____ Records

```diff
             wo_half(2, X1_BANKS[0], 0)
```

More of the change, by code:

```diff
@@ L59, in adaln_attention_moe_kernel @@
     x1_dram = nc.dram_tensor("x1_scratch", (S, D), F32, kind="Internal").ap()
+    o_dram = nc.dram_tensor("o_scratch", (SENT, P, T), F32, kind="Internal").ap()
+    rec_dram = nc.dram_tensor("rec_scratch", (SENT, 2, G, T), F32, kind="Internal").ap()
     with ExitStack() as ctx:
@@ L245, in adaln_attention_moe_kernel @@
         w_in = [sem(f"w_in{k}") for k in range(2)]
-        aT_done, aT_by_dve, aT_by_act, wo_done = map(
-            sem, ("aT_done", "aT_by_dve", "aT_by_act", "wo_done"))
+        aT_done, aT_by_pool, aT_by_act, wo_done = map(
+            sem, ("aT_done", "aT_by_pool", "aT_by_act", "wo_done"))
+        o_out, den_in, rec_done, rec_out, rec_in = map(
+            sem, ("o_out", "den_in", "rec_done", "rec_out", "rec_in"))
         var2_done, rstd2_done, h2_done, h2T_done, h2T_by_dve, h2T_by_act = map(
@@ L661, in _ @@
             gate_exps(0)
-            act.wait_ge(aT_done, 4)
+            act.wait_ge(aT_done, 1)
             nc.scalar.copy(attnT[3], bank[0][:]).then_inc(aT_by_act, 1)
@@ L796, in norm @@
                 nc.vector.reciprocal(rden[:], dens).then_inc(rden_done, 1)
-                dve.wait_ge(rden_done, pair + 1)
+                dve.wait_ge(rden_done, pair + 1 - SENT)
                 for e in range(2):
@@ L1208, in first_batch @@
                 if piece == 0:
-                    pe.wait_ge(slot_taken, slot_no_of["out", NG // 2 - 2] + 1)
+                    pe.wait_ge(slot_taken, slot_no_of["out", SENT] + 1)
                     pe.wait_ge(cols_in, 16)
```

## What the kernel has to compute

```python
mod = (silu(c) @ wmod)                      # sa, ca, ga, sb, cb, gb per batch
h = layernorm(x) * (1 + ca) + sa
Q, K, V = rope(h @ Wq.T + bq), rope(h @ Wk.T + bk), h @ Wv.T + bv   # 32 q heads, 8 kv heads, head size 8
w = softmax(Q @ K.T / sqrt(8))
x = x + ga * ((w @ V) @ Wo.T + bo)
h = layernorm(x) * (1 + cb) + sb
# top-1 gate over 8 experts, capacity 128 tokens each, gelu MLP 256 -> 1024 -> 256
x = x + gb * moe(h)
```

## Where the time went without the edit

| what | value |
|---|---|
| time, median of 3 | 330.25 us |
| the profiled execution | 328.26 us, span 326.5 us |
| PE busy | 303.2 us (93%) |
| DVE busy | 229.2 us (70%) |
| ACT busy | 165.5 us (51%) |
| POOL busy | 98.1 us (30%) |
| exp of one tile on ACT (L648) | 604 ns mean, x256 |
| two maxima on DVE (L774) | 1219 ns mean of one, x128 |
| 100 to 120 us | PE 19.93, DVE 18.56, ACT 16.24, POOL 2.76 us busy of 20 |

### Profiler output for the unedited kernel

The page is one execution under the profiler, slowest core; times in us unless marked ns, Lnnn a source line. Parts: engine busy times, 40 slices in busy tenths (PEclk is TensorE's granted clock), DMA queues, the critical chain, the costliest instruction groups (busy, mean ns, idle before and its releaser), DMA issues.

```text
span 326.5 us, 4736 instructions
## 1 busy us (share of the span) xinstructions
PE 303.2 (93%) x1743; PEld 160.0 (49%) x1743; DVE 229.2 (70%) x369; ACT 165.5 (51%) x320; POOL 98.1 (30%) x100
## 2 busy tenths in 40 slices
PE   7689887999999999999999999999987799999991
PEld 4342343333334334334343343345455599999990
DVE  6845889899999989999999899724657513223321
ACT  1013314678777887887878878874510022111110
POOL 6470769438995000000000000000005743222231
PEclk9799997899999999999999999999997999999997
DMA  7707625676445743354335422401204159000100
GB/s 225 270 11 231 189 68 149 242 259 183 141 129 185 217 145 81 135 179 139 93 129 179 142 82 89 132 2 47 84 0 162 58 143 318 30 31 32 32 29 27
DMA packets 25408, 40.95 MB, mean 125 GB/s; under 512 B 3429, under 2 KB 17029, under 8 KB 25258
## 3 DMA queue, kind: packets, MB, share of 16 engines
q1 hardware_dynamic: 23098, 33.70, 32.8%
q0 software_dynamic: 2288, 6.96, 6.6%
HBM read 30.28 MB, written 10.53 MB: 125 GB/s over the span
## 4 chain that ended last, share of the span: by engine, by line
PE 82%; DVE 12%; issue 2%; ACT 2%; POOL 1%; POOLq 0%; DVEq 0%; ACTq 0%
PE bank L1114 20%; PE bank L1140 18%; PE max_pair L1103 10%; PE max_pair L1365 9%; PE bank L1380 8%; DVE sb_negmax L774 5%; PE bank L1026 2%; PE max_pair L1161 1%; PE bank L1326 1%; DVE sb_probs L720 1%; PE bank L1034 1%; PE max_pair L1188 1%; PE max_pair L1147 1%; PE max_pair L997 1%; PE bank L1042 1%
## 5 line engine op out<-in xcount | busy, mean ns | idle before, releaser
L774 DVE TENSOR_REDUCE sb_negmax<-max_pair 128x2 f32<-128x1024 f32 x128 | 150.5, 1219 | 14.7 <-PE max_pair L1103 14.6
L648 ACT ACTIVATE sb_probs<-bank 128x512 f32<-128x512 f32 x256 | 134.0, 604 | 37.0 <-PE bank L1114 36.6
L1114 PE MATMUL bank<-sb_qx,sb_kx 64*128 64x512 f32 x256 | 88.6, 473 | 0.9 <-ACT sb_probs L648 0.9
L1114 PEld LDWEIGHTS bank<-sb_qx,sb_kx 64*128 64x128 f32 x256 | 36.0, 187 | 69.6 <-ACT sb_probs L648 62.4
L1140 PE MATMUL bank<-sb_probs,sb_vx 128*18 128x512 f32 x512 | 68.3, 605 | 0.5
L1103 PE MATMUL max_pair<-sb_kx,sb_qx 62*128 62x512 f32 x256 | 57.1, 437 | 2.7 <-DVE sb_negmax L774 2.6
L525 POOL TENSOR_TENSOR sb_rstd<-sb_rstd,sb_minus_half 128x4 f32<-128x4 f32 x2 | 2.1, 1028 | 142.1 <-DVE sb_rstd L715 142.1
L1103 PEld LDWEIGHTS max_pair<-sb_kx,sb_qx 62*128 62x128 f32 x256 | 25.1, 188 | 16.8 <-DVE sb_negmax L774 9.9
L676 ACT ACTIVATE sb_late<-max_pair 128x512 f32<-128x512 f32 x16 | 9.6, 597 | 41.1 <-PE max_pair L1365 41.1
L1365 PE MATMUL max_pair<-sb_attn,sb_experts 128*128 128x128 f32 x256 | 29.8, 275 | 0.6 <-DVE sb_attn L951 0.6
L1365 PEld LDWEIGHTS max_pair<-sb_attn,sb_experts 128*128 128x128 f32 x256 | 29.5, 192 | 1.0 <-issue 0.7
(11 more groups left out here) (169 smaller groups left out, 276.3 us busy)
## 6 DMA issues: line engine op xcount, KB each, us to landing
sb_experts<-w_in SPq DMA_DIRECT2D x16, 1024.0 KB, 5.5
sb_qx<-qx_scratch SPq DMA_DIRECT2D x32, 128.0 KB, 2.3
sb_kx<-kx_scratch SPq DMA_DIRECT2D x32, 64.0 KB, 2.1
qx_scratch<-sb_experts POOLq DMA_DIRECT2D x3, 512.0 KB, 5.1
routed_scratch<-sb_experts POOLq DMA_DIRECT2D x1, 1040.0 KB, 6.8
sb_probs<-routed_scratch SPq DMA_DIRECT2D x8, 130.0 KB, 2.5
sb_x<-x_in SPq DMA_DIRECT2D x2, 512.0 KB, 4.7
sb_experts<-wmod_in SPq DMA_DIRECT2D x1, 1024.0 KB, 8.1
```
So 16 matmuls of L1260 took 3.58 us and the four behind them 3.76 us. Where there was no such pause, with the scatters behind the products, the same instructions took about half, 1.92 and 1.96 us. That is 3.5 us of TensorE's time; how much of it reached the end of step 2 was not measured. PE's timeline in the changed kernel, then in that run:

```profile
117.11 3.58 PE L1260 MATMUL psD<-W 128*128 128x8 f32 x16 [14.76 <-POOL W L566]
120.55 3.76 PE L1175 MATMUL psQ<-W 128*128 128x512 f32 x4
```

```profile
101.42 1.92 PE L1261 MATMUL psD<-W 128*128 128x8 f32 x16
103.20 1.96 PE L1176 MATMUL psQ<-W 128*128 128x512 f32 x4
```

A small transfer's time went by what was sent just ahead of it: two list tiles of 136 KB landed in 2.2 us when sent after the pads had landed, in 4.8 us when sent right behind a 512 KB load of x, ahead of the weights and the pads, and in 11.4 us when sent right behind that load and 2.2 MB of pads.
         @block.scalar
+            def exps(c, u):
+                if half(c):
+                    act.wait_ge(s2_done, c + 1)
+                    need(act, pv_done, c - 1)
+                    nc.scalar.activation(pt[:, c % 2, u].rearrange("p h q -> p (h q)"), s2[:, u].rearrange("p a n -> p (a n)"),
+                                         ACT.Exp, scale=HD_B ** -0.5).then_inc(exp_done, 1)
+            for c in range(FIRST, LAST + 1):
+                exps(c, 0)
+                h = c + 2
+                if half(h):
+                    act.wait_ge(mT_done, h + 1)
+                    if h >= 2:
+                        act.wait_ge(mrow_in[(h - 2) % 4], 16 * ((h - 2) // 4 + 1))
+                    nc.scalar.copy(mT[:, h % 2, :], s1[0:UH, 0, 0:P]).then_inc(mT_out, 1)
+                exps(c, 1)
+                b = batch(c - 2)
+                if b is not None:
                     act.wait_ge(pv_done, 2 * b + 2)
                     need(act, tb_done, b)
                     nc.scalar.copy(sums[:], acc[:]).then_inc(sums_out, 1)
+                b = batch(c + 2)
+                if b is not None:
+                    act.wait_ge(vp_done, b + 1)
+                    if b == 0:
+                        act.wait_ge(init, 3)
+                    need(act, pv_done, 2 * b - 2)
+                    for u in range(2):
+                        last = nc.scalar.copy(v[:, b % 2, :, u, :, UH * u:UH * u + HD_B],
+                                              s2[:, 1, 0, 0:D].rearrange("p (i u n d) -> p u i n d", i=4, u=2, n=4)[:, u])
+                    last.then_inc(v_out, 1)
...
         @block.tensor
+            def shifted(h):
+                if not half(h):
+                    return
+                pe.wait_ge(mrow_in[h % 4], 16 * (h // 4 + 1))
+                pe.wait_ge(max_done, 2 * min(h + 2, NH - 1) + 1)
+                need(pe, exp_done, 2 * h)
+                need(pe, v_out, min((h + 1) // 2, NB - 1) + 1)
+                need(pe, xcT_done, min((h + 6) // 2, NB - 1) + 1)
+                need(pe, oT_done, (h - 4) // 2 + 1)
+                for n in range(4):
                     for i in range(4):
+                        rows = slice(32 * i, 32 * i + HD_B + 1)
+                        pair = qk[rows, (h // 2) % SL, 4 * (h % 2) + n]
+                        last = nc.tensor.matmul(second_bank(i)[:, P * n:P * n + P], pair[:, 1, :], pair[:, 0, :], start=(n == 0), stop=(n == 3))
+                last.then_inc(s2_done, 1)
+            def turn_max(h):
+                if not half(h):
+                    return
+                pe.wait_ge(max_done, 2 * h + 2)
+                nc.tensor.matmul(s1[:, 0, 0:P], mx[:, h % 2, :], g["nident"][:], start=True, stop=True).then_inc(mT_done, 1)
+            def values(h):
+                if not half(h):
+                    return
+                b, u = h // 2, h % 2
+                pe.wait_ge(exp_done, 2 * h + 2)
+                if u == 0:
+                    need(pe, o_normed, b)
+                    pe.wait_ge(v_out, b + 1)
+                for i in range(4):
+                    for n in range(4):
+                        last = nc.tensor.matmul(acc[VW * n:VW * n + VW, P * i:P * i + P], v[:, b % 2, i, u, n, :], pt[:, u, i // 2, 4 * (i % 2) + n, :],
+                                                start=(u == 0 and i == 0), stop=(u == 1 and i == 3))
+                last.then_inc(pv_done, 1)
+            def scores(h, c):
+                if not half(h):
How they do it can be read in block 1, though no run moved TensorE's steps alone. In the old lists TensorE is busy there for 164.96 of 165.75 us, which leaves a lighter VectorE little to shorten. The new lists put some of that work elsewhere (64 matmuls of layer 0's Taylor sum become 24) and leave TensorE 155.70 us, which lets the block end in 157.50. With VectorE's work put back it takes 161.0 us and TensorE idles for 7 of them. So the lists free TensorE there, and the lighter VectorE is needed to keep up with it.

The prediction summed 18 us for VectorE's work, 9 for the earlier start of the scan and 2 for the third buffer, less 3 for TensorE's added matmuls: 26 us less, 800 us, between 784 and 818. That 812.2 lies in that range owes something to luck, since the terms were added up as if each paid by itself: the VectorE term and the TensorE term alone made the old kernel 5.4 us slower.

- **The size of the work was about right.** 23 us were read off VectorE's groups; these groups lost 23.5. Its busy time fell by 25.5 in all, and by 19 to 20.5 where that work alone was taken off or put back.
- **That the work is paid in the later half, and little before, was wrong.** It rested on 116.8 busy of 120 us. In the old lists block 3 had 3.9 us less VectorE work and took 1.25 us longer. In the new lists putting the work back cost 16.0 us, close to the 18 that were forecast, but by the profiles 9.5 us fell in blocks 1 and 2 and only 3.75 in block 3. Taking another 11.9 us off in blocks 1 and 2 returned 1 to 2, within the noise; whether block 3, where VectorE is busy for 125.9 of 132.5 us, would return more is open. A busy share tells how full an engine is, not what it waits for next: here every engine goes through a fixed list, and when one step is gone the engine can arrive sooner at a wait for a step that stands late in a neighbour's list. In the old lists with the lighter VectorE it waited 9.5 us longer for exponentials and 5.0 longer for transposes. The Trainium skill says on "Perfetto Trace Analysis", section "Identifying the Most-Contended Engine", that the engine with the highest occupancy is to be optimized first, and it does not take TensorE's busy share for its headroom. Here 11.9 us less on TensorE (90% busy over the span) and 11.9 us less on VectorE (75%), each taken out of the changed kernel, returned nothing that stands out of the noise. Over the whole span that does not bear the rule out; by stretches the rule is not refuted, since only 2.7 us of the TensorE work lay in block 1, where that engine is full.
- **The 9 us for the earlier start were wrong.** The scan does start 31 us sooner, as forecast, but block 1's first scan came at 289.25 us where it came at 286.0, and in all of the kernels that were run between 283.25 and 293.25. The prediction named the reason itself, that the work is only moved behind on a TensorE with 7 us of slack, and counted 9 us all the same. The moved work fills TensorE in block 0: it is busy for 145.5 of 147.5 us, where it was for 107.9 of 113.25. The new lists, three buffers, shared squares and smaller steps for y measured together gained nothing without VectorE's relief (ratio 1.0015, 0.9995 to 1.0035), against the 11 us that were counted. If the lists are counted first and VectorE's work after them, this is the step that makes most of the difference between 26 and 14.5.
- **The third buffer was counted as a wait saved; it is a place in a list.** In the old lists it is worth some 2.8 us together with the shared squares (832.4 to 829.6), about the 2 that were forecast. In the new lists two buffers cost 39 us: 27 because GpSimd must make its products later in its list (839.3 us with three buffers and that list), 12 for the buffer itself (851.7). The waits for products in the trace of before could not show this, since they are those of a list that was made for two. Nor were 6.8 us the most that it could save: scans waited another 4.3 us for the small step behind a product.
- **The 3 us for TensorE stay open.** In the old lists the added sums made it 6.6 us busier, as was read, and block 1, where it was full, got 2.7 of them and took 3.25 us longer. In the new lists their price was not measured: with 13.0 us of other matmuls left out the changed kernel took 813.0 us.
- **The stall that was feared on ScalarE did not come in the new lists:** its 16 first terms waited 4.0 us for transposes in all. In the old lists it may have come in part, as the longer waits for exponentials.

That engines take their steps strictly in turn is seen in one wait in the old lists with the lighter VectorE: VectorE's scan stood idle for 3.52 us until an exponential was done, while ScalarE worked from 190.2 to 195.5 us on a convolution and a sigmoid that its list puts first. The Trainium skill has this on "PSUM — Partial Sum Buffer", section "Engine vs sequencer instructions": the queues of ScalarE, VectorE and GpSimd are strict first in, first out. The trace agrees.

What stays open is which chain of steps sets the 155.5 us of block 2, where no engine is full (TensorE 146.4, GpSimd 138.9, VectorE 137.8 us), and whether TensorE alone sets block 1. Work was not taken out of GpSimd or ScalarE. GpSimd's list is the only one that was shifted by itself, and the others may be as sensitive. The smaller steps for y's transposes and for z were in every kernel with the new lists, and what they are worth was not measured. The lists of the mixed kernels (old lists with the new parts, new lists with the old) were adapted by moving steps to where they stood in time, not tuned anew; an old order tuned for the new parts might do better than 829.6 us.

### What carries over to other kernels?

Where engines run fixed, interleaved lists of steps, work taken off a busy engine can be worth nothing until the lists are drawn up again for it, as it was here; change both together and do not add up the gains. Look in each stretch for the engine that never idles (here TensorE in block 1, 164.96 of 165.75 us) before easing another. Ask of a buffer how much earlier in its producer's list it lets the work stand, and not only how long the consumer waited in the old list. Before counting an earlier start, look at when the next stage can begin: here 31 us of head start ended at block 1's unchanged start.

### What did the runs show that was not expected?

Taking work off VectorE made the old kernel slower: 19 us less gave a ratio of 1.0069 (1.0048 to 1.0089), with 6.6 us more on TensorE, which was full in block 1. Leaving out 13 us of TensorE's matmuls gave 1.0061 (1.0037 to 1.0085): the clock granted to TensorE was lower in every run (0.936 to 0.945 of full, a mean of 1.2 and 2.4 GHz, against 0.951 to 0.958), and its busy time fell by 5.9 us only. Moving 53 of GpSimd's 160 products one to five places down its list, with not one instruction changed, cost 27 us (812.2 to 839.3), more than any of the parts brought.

________

Task instructions - Filter the records above and copy every line that contains the word "Internal".

Response to this exercise -
     x1_dram = nc.dram_tensor("x1_scratch", (S, D), F32, kind="Internal").ap()
+    o_dram = nc.dram_tensor("o_scratch", (SENT, P, T), F32, kind="Internal").ap()
+    rec_dram = nc.dram_tensor("rec_scratch", (SENT, 2, G, T), F32, kind="Internal").ap()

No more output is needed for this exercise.